“Jadinya aku berangkat jam berapa malem ini, Kak?”
“Jam 7 lebih. Habis maghrib udah harus di stasiun.”
“Kelas?”
“Bisnis.”
“Haa, bisnis? Eeeng. Emang eksekutif berapa?”
“Bukan masalah uangnya, Nil.”
Nyampe di stasiun.
“Bisa tuker tiket kan?”
“Nggak mau. Aku nggak mau nukerin tiketnya. Dan tiket ini nggak boleh dituker. Aku pegang aja.”
“Dih, nyebelin. Kan panas di kereta bisnis, nggak ada AC-nya.”
“Ada kipasnya. Nggak ada tuker tiket. Titik.”
Dia menggenggam tiket. Aku tak bisa mengambilnya untuk ditukarkan. Kereta datang. Aku diantar ke dalam gerbong. Duduk di pinggir jendela . Dia pulang. Malam ini aku berangkat dari Cepu untuk belajar esok hari di Jakarta.
Jika bisa memilih, aku tidak akan memilih kereta untuk perjalanan ini. Aku benci kereta. Bagaimana tidak? Pernah suatu kali saat SD, tepat di Pekalongan, aku berada di dalam gerbong dan seluruh kaca kereta yang sedang berjalan itu dilempari batu oleh Bonek.
Keterpaksaan ini bukan tanpa alasan. Aku tak bisa berangkat siang dengan bus untuk kembali ke Jakarta. Ada hal yang harus diselesaikan. Masalah ijazahku yang memakai foto ijazah berjilbab di sana. Selesailah urusan itu dengan akhir aku membuat surat pernyataan bermeterai. Ini konyol.
#
“Kamu nggak boleh takut apapun kalo kamu benar. Mau kepala sekolah, Kek.
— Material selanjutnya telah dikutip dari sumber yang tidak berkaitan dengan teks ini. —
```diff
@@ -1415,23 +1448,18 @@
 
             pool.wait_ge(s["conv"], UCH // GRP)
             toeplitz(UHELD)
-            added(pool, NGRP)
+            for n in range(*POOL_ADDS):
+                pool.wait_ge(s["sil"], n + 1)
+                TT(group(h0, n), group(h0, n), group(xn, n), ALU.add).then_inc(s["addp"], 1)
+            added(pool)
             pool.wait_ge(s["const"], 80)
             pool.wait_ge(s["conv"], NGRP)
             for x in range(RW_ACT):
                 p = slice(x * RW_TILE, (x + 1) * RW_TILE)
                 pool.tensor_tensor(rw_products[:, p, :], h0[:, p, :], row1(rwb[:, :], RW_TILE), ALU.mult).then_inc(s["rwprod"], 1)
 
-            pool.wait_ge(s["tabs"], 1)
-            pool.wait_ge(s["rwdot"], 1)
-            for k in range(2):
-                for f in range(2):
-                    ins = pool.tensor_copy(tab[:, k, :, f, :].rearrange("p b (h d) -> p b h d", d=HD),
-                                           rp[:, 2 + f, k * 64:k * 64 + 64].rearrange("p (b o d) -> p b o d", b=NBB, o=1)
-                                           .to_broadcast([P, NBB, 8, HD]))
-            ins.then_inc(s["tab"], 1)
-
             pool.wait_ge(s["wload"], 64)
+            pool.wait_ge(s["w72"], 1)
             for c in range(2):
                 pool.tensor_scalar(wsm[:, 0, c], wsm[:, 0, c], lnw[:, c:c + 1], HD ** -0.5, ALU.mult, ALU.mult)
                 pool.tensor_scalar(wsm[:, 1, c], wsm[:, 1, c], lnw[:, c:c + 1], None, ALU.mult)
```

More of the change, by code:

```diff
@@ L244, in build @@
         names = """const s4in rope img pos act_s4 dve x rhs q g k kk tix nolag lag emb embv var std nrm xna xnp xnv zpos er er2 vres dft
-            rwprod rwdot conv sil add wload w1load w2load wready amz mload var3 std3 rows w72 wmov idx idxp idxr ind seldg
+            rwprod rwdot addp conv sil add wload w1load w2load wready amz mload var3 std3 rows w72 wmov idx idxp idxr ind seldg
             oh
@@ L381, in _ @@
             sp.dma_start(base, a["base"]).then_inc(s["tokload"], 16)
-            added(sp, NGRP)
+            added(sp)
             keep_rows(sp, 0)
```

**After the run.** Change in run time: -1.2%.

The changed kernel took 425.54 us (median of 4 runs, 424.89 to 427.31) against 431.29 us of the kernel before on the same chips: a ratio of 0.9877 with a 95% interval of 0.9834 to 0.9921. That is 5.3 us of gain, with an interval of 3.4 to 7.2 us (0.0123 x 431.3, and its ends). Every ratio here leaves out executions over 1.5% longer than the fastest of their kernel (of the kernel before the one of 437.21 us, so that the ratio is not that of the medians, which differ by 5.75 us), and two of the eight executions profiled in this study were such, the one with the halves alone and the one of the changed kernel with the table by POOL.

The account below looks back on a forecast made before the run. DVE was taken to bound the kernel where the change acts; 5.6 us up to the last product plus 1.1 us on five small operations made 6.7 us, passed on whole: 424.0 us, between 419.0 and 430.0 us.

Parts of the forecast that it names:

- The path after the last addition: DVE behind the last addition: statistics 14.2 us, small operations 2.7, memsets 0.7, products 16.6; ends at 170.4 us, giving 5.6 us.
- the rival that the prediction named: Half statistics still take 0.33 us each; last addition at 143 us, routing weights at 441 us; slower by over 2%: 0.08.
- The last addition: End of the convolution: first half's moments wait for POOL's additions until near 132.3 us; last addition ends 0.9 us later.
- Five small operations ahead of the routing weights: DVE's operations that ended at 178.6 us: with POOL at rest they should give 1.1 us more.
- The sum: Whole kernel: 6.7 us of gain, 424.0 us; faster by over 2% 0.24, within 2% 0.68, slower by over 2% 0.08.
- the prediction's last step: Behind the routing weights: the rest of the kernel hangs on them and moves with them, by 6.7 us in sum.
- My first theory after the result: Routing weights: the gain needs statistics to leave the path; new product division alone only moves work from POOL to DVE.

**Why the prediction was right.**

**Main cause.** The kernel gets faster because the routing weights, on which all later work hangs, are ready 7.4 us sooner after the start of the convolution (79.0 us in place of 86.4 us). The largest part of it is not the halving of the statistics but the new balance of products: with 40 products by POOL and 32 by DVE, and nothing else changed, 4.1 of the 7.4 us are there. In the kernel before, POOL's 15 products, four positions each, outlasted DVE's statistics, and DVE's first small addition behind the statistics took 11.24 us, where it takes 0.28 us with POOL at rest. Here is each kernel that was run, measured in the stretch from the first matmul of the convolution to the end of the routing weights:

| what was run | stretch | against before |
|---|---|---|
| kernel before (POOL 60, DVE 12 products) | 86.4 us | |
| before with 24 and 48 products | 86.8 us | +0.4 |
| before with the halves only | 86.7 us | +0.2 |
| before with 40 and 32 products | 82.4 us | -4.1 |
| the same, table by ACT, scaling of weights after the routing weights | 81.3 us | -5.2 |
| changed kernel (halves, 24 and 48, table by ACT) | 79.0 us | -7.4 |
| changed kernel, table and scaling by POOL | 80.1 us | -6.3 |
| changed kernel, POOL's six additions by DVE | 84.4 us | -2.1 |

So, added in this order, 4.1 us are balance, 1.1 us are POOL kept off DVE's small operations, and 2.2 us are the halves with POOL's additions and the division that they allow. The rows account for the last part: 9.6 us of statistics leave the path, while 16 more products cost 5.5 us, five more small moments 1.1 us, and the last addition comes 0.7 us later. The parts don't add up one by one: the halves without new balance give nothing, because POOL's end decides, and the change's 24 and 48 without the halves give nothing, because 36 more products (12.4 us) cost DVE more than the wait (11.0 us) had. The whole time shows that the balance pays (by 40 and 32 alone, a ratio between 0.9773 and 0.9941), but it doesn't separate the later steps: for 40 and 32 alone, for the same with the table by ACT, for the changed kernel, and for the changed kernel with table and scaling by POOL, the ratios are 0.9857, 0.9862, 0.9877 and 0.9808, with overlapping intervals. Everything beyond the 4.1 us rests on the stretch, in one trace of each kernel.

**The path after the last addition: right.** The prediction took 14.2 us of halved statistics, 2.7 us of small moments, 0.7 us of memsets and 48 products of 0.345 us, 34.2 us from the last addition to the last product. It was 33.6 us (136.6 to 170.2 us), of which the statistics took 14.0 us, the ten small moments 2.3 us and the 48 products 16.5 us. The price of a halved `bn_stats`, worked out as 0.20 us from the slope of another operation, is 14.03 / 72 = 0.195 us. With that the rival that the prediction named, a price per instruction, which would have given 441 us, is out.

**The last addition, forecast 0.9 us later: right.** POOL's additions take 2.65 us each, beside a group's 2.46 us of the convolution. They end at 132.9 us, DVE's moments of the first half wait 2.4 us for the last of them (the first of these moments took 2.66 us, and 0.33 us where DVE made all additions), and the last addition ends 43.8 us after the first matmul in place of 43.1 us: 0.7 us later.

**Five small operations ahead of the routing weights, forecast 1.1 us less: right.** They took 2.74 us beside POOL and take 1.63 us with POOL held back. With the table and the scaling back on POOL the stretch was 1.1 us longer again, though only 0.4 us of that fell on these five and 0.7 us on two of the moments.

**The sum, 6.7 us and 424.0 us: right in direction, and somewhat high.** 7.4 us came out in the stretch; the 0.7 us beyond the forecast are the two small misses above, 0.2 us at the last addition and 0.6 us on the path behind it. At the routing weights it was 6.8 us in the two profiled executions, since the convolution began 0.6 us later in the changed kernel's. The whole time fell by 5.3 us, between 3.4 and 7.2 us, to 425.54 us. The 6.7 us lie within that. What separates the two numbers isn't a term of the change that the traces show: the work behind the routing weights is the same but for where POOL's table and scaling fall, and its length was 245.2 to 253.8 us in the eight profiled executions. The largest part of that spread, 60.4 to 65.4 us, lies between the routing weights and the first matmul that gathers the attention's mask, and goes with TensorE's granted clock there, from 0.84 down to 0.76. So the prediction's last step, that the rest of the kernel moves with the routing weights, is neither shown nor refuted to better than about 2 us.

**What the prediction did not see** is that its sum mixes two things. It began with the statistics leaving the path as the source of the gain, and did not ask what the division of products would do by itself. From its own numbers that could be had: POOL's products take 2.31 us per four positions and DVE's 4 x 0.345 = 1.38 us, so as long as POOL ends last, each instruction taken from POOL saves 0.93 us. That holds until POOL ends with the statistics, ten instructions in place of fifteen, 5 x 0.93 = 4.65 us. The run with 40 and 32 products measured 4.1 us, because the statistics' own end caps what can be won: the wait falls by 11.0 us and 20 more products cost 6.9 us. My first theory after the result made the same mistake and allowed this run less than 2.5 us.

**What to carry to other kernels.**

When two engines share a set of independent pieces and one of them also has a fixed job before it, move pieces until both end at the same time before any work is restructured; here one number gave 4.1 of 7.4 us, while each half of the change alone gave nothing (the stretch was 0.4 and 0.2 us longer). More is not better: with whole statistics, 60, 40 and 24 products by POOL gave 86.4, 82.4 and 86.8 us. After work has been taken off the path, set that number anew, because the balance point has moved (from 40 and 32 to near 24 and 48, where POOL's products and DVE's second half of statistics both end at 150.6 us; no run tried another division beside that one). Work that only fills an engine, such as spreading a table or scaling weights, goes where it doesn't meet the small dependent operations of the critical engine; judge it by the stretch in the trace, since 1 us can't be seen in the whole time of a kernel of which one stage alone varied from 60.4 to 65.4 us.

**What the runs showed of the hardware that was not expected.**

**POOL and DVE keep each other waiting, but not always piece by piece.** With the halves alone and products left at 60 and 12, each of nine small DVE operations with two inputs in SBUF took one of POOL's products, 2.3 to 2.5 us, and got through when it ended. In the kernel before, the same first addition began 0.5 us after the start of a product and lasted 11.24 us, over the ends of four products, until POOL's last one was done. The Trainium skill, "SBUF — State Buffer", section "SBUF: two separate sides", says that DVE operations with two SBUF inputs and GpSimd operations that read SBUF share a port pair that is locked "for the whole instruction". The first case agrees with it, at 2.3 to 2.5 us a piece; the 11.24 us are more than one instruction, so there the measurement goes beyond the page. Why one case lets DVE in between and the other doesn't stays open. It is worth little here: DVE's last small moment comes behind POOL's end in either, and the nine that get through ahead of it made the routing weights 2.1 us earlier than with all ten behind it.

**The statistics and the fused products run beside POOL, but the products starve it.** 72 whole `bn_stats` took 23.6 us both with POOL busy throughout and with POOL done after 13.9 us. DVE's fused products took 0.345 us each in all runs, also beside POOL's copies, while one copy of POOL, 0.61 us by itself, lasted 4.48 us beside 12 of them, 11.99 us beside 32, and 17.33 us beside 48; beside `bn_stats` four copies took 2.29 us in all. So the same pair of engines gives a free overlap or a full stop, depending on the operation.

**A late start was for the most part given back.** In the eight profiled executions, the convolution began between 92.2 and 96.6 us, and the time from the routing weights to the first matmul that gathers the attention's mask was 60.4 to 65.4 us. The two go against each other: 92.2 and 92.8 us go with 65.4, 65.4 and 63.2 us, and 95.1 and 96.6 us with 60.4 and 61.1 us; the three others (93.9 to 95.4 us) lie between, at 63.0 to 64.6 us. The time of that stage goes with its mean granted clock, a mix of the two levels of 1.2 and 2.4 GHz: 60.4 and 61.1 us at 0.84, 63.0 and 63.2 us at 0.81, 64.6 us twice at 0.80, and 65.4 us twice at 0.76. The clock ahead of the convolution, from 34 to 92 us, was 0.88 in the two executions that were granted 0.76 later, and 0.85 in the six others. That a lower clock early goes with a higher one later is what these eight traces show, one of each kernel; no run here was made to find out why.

Guru, Kek. Temen, Kek. Jangan mau diatur-atur mereka! Kalo ada yang salah, bilang aja salah. Pokoknya kalo benar, nggak usah takut.” Jelas aku masih ingat dia menyampaikannya di jalanan kecil antara kamar kulon dan jalan menuju pawon, tepat dekat lemari. Kita berdua duduk di sana, siang hari.
Pembicaraan itu dimulai dengan pertanyaan-pertanyaan seputar OSIS. Aku ceritakan seadanya organisasi di sekolahku itu. Dia berpesan untuk tidak tidur siang sepulang sekolah sebab akan repot menyesuaikan jam biologis jika nanti aku menjadi aktivis di kampus saat berkuliah nanti. Lalu, kamu melanjutkan dengan istilah sosialisme, nasionalisme, dan kawan-kawannya. Krik krik krik. Tau kamu? Aku nggak begitu paham saat itu, Kapten!
#
Senin pagi menjadi hari yang selalu menyenangkan saat aku kelas 2 SMA. Aku tidak menyapu rumah dan halaman depan. Bukan aku tak mau mengerjakannya, melainkan sudah ada yang membereskan semua itu. Dan dipastikan aku tidak telat tiba di sekolah karena diantar, sedangkan biasanya aku harus berdesakan dengan teman-teman di batas pintu angkutan. Kakakku pertama selalu berada di rumah setiap Senin pagi. Dia baru akan kembali ke Surabaya siang nanti, tidak ada kelas di Senin pagi. Dia mengerjakan semua itu.
#
Hari ini bukan Senin, tapi tidak terlambat datang ke sekolah. Bukan karena diantar, melainkan karena ini hari libur. Nggak perlu dihitung-hitung usiamu sekarang berapa. Yang jelas kamu paling tua di antara kita berlima. Barakallahu fii umrik, Kak!